XsebaX
Wyższy Stan Ducha


Wiek: 43 Posty: 749 Skąd: Śrem/Warszawa
|
Wysłany: 2004-10-06, 10:52 Nie dla dobra zwierząt
|
|
|
- Nie oszukujmy się: służba weterynaryjna została powołana nie dla dobra zwierząt, ale dla dobra ludzi - mówi Andrzej Majcher, szef powiatowej inspekcji weterynaryjnej w Warszawie. - Mamy przede wszystkim zapobiegać szerzeniu przez zwierzęta chorób zakaźnych i pasożytów, sprawdzać produkty pochodzenia zwierzęcego: mleko, mięso i jaja.
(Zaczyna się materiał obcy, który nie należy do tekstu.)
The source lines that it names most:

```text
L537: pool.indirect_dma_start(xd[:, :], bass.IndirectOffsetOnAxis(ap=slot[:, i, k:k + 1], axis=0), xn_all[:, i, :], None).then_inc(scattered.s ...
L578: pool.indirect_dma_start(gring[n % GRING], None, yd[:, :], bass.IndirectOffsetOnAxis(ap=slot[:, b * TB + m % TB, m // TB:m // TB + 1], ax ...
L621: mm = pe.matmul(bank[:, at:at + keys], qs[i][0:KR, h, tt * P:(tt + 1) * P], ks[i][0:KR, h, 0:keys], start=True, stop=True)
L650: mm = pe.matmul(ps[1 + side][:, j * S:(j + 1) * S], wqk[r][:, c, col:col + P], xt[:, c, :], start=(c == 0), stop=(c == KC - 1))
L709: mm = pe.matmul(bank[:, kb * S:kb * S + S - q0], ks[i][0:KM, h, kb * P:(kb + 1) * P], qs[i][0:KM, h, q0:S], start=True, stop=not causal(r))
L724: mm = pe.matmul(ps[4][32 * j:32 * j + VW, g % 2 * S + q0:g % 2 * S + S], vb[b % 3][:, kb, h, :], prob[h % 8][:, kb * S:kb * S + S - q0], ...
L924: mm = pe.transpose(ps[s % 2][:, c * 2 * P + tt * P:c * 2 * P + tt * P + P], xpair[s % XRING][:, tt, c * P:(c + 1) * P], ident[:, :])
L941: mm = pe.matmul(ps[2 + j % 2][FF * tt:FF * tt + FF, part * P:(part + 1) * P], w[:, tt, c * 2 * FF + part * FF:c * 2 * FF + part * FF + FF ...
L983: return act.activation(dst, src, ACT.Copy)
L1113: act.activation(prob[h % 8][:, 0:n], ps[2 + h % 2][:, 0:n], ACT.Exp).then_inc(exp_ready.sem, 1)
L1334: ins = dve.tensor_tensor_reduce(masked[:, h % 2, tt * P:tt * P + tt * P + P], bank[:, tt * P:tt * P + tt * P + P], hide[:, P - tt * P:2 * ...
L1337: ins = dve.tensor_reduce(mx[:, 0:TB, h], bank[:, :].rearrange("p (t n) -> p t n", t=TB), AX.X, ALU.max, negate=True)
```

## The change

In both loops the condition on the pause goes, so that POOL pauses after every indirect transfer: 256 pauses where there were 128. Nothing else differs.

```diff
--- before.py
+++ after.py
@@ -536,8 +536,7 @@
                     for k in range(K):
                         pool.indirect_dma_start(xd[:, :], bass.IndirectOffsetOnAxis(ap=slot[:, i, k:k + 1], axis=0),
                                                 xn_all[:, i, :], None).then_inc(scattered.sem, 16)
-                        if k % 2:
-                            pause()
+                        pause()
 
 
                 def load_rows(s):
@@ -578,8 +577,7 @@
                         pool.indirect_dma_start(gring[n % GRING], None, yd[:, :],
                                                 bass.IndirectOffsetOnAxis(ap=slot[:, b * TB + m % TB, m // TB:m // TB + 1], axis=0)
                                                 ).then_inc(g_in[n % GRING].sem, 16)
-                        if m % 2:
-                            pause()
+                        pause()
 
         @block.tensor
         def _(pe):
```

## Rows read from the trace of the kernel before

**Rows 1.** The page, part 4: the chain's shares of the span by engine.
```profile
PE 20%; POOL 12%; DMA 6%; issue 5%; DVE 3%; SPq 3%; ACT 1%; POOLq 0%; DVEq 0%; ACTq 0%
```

Przepisy o humanitarnym traktowaniu to nowość. W dodatku są dość enigmatyczne, a ich interpretacja zależy od wrażliwości poszczególnych inspektorów. A z tą - jak w całym polskim społeczeństwie - jest różnie.
Kury w worku
Na zwierzęcym targu w Falenicy pod Warszawą od lat psy, koty, króliki, kozy przywozi się upchane w bagażnikach, trzyma godzinami w upale i na mrozie w ciasnych klatkach, w odchodach, bez jedzenia i picia. Niesprzedane i chore są porzucane pod płotem. Choć na targowisku dyżuruje - z ramienia inspekcji weterynaryjnej - lekarz weterynarii, nie zgłasza policji i straży miejskiej przypadków łamania ustawy o ochronie zwierząt.
- Inspekcja zawsze bojkotowała tę ustawę, twierdząc, że jej nie obowiązuje, bo działa tylko w oparciu o ustawę o inspekcji weterynaryjnej - mówi Tadeusz Wypych z fundacji Pod Psim Aniołem, która regularnie wizytuje targowisko.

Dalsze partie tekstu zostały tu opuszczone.